- [TASK] Of the lines below, copy those that hold the word "rounds".

Extracted records
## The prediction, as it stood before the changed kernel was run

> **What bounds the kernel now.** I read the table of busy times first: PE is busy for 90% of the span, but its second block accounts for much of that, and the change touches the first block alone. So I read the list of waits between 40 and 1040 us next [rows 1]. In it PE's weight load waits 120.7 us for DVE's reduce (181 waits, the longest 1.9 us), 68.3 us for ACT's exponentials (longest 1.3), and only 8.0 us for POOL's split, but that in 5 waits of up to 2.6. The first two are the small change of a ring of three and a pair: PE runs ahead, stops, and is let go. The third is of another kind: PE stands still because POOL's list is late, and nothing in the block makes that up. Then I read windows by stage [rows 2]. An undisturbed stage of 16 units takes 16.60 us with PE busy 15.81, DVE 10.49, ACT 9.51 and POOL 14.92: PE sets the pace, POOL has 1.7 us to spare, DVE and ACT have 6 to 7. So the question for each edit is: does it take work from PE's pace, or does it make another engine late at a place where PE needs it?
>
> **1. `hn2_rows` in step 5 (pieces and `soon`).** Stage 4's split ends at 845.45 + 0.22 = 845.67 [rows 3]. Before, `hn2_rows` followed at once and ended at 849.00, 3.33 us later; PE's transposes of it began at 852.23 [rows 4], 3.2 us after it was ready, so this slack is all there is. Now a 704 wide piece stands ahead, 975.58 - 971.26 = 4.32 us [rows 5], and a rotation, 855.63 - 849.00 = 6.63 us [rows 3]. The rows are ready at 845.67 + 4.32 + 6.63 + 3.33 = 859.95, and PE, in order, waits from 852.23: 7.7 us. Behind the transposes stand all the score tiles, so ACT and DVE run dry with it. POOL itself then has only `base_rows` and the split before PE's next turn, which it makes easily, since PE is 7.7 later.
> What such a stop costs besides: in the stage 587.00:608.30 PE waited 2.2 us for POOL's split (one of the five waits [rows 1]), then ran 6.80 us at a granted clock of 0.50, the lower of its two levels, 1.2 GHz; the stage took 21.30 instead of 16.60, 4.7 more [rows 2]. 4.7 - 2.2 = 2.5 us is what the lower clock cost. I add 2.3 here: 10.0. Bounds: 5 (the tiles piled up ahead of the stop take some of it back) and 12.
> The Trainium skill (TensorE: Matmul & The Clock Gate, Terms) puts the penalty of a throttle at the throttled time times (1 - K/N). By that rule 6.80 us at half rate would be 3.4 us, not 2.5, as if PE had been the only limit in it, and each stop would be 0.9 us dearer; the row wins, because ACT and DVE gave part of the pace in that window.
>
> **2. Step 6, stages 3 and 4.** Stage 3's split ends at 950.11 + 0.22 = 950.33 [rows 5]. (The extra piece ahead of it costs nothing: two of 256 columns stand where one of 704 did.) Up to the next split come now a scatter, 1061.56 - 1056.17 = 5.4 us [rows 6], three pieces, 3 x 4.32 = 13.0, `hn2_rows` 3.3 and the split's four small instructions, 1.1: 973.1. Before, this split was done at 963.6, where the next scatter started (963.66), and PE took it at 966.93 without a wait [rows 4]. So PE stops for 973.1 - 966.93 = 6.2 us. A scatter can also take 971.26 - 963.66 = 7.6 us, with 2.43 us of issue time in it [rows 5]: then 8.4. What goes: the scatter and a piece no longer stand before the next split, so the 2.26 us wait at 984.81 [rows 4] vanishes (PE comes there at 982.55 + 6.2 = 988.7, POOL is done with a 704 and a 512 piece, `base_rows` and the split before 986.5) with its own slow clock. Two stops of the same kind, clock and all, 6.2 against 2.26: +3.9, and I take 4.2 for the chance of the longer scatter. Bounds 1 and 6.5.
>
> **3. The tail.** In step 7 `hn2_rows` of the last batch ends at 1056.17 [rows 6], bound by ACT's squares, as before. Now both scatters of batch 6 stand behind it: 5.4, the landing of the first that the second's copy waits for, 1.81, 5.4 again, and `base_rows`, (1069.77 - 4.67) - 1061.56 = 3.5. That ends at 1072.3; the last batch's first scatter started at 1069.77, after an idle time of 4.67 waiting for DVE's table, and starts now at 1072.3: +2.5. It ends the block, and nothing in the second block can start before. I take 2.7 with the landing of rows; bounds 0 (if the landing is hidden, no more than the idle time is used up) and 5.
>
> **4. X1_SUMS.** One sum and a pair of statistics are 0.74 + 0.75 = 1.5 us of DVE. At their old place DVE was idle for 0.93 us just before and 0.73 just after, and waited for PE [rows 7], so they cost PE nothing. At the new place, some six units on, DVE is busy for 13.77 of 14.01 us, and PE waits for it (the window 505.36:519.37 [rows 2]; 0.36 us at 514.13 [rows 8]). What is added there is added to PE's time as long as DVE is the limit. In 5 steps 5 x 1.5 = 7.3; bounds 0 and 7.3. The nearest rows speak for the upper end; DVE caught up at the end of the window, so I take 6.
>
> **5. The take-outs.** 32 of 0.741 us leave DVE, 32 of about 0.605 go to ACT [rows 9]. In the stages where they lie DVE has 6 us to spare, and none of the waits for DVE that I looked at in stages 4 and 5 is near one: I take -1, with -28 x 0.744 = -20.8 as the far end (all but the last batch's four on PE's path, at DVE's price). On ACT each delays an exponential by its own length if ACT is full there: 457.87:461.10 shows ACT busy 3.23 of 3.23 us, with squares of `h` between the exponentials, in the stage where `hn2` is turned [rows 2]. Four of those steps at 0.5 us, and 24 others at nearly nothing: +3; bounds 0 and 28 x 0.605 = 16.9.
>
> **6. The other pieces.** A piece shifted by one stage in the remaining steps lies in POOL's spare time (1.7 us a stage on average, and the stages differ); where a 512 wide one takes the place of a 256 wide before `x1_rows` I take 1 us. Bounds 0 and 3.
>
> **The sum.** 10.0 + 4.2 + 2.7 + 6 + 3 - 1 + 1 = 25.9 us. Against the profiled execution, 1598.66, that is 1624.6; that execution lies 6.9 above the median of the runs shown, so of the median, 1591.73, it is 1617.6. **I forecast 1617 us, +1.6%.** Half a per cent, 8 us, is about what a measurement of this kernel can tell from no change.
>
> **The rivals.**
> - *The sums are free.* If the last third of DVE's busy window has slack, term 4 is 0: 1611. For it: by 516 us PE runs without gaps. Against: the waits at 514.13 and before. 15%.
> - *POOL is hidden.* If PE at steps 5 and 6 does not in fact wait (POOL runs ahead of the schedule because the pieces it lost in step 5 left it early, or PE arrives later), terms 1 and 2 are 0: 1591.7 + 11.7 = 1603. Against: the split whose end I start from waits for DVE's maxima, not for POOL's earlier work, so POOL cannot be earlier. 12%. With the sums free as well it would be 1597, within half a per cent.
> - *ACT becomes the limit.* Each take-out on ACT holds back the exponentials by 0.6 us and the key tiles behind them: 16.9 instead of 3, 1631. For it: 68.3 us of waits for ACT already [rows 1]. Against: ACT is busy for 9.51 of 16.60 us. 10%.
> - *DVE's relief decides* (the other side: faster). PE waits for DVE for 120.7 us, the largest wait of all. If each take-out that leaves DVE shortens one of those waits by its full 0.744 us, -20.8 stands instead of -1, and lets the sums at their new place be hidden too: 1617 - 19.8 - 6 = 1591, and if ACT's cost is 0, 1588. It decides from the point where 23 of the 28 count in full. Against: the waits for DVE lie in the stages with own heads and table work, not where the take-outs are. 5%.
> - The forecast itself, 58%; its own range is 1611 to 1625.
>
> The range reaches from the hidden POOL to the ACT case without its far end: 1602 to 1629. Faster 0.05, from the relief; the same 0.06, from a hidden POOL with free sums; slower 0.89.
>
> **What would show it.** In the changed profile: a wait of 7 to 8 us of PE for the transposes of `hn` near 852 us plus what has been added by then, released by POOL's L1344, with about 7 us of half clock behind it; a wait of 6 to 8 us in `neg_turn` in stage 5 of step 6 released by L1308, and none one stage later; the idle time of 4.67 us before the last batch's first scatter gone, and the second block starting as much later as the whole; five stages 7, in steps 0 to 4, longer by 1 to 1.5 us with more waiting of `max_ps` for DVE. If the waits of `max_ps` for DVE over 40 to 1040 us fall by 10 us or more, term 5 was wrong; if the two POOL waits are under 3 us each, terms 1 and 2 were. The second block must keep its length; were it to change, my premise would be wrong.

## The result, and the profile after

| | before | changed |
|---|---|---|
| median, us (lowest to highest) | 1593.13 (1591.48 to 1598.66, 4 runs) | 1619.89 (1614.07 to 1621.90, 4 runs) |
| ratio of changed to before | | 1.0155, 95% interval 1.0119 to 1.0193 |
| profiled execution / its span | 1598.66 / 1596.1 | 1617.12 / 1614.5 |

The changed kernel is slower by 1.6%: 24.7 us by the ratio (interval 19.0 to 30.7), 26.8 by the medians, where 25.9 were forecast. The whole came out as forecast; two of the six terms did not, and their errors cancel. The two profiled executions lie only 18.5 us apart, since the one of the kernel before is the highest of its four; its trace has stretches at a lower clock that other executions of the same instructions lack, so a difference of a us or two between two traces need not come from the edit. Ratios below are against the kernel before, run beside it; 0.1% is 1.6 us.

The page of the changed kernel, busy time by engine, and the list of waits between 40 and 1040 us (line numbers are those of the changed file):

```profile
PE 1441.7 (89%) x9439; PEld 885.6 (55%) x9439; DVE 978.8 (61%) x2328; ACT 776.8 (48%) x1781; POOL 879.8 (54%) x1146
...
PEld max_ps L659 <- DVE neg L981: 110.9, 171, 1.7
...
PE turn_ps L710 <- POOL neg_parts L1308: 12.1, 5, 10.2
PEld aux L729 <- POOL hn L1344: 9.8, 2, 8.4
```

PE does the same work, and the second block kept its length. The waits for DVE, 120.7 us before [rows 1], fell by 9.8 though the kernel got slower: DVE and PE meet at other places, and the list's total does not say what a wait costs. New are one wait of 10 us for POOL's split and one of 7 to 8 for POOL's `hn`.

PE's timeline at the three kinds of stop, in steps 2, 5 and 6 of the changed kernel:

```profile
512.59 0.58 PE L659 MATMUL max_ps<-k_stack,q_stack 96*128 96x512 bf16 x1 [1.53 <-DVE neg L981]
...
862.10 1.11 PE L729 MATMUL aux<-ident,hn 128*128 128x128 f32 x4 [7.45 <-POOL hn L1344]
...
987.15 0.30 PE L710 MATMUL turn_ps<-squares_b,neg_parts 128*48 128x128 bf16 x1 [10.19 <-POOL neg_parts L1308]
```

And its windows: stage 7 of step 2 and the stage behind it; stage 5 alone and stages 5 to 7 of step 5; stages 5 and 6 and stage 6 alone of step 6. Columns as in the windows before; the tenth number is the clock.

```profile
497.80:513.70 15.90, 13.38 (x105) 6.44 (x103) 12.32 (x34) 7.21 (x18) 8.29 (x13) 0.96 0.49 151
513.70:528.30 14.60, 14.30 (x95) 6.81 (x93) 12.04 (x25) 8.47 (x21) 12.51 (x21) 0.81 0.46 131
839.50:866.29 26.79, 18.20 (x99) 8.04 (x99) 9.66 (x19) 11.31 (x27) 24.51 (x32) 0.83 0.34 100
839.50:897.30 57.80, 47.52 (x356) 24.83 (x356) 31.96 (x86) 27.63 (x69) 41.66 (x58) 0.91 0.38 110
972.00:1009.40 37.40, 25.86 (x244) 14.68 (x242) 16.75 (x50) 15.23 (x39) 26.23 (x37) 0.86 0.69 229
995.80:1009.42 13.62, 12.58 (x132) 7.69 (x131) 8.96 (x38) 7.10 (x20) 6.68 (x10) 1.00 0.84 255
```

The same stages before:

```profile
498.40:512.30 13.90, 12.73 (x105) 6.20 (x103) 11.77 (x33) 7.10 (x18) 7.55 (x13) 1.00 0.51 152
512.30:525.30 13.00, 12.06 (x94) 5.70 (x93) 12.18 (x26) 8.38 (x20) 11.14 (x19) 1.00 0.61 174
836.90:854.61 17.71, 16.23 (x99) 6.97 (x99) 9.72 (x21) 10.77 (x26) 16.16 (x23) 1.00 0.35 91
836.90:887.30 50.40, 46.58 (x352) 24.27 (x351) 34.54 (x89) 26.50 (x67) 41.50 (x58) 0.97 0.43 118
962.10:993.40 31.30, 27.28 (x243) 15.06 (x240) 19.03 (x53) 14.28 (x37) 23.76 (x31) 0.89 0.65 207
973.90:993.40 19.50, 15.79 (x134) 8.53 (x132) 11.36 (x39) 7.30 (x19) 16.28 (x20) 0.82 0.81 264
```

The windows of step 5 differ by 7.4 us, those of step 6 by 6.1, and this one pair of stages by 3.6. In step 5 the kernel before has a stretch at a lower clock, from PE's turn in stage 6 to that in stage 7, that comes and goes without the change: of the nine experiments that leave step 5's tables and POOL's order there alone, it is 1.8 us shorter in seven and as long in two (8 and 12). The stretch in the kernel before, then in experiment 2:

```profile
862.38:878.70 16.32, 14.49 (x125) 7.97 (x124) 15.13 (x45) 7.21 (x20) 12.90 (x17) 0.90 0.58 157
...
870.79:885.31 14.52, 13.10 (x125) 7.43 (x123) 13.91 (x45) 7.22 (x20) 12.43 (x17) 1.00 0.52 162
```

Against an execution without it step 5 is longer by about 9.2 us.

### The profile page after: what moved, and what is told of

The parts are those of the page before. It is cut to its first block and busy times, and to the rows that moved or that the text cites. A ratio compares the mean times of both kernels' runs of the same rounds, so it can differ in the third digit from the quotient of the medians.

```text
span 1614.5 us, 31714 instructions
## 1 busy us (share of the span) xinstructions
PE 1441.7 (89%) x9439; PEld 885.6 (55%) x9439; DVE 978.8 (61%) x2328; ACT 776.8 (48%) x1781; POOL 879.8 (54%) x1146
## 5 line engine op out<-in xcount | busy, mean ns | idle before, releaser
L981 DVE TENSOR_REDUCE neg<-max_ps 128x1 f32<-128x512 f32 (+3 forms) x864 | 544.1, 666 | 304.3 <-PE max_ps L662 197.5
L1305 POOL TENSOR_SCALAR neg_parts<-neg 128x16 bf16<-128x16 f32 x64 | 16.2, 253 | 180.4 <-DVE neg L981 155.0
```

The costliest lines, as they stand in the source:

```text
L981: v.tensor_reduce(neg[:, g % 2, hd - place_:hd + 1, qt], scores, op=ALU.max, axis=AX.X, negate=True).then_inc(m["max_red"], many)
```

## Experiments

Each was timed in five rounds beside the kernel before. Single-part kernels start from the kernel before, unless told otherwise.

- [YOUR RESPONSE]
The parts are those of the page before. It is cut to its first block and busy times, and to the rows that moved or that the text cites. A ratio compares the mean times of both kernels' runs of the same rounds, so it can differ in the third digit from the quotient of the medians.
Each was timed in five rounds beside the kernel before. Single-part kernels start from the kernel before, unless told otherwise.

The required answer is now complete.